■ Problem to work on: Track down each line below containing the string "GpSimd" and copy it.

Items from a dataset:
* * * * * * * * *

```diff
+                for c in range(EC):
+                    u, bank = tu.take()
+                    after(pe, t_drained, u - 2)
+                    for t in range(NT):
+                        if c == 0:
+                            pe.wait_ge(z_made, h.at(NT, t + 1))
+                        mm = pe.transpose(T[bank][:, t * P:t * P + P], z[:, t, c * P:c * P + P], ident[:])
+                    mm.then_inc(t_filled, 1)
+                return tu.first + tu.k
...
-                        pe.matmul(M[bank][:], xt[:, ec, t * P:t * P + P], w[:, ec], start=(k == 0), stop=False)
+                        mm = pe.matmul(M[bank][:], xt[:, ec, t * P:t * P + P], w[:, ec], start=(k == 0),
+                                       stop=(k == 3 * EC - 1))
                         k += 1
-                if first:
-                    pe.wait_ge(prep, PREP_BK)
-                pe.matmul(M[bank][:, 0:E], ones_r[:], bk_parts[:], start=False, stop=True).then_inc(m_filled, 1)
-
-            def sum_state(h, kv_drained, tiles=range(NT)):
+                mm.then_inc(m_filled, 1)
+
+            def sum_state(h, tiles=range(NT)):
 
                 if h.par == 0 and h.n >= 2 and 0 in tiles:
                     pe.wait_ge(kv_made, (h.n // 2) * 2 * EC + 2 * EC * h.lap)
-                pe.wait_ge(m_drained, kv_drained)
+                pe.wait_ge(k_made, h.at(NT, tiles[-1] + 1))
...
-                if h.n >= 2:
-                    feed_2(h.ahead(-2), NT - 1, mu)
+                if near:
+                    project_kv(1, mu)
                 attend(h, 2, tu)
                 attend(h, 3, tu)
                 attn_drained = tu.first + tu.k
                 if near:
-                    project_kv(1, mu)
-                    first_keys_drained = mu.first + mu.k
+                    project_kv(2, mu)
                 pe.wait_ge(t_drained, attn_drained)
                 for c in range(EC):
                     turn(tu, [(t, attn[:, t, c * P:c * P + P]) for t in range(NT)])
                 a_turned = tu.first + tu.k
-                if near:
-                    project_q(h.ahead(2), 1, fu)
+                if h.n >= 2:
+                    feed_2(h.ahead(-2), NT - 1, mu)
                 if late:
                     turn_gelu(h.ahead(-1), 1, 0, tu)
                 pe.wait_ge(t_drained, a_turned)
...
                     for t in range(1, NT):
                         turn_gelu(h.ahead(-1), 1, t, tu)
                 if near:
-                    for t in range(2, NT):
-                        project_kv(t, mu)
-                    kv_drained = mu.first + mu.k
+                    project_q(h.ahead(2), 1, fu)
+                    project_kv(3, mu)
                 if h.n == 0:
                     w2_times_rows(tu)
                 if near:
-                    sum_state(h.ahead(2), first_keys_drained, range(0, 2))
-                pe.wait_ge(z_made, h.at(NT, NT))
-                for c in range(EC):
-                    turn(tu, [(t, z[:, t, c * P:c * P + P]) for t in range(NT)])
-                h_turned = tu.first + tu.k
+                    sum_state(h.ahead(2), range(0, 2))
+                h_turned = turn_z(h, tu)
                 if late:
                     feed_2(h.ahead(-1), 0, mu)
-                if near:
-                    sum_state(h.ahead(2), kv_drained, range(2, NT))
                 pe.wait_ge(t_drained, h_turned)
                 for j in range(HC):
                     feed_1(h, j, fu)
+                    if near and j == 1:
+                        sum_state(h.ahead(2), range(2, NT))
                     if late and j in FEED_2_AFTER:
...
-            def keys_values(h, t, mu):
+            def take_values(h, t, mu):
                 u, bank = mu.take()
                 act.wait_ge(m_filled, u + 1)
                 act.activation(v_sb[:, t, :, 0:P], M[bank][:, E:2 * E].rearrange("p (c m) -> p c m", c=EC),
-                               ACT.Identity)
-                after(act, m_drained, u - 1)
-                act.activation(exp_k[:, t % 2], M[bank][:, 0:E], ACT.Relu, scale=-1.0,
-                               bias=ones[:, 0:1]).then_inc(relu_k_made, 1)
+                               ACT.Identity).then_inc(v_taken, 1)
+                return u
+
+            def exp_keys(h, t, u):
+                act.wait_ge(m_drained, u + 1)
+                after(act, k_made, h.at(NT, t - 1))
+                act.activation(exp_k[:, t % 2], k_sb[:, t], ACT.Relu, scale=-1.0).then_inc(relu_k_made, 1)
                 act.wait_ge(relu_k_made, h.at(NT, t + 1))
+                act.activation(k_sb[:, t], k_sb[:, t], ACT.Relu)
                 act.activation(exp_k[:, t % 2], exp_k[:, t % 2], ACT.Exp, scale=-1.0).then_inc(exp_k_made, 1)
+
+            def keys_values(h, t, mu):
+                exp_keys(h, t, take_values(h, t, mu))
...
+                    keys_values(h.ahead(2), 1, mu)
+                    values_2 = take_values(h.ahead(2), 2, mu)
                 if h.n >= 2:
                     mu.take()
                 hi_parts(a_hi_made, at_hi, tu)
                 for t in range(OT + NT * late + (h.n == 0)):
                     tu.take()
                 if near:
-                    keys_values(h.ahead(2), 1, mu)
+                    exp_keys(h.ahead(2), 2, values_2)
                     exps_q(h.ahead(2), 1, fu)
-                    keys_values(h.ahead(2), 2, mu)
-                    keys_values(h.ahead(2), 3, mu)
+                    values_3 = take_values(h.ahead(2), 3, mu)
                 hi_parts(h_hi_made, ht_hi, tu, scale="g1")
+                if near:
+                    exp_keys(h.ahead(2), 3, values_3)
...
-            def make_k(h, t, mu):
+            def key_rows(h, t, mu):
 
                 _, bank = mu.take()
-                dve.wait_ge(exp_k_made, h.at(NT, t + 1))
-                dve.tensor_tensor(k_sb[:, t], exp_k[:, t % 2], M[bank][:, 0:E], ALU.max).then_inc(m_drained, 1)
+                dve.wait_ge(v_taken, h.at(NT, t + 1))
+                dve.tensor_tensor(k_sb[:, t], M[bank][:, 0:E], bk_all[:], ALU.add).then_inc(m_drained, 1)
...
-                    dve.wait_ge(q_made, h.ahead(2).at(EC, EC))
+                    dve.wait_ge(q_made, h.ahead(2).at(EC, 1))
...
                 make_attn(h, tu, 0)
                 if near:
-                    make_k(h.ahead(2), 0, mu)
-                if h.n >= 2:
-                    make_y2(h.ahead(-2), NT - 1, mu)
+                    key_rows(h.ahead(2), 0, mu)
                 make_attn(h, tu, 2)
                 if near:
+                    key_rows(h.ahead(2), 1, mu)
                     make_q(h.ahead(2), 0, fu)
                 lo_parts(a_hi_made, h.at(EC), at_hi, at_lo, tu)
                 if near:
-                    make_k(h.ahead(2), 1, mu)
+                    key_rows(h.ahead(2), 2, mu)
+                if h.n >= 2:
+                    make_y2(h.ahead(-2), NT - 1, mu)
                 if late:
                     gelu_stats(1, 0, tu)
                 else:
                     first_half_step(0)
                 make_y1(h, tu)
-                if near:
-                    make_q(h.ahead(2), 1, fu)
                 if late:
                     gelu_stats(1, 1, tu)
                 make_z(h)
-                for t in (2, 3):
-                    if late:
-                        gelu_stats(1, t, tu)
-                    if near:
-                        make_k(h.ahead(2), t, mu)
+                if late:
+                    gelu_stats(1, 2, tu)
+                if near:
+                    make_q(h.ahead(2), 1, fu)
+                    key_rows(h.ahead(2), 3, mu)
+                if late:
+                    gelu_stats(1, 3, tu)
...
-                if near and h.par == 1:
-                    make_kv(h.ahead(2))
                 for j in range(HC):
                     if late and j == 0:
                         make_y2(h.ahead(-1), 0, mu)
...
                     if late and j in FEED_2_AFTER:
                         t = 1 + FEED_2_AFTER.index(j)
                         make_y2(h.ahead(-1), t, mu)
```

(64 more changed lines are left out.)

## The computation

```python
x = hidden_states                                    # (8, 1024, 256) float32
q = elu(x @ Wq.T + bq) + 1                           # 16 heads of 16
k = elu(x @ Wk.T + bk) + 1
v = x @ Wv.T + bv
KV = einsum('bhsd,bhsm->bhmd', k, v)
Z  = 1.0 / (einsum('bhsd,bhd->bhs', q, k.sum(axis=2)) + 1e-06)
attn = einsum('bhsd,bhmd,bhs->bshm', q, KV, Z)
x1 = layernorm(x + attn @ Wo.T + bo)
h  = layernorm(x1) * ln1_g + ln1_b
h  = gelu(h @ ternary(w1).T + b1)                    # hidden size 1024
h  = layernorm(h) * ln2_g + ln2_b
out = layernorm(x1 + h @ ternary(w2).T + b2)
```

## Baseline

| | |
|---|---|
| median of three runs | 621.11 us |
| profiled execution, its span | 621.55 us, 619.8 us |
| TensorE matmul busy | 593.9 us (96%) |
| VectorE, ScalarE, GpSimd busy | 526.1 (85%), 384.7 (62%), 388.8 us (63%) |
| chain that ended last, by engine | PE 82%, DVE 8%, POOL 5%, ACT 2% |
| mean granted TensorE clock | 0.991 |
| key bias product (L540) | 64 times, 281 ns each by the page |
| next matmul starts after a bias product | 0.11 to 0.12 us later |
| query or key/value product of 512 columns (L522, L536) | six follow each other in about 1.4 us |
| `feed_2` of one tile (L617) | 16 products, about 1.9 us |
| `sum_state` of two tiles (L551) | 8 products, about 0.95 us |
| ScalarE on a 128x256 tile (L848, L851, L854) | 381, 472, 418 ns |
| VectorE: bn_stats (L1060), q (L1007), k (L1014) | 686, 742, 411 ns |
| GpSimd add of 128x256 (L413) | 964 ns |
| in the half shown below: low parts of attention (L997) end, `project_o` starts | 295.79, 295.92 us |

* * * * * * * * *

■ Response box:
| VectorE, ScalarE, GpSimd busy | 526.1 (85%), 384.7 (62%), 388.8 us (63%) |
| GpSimd add of 128x256 (L413) | 964 ns |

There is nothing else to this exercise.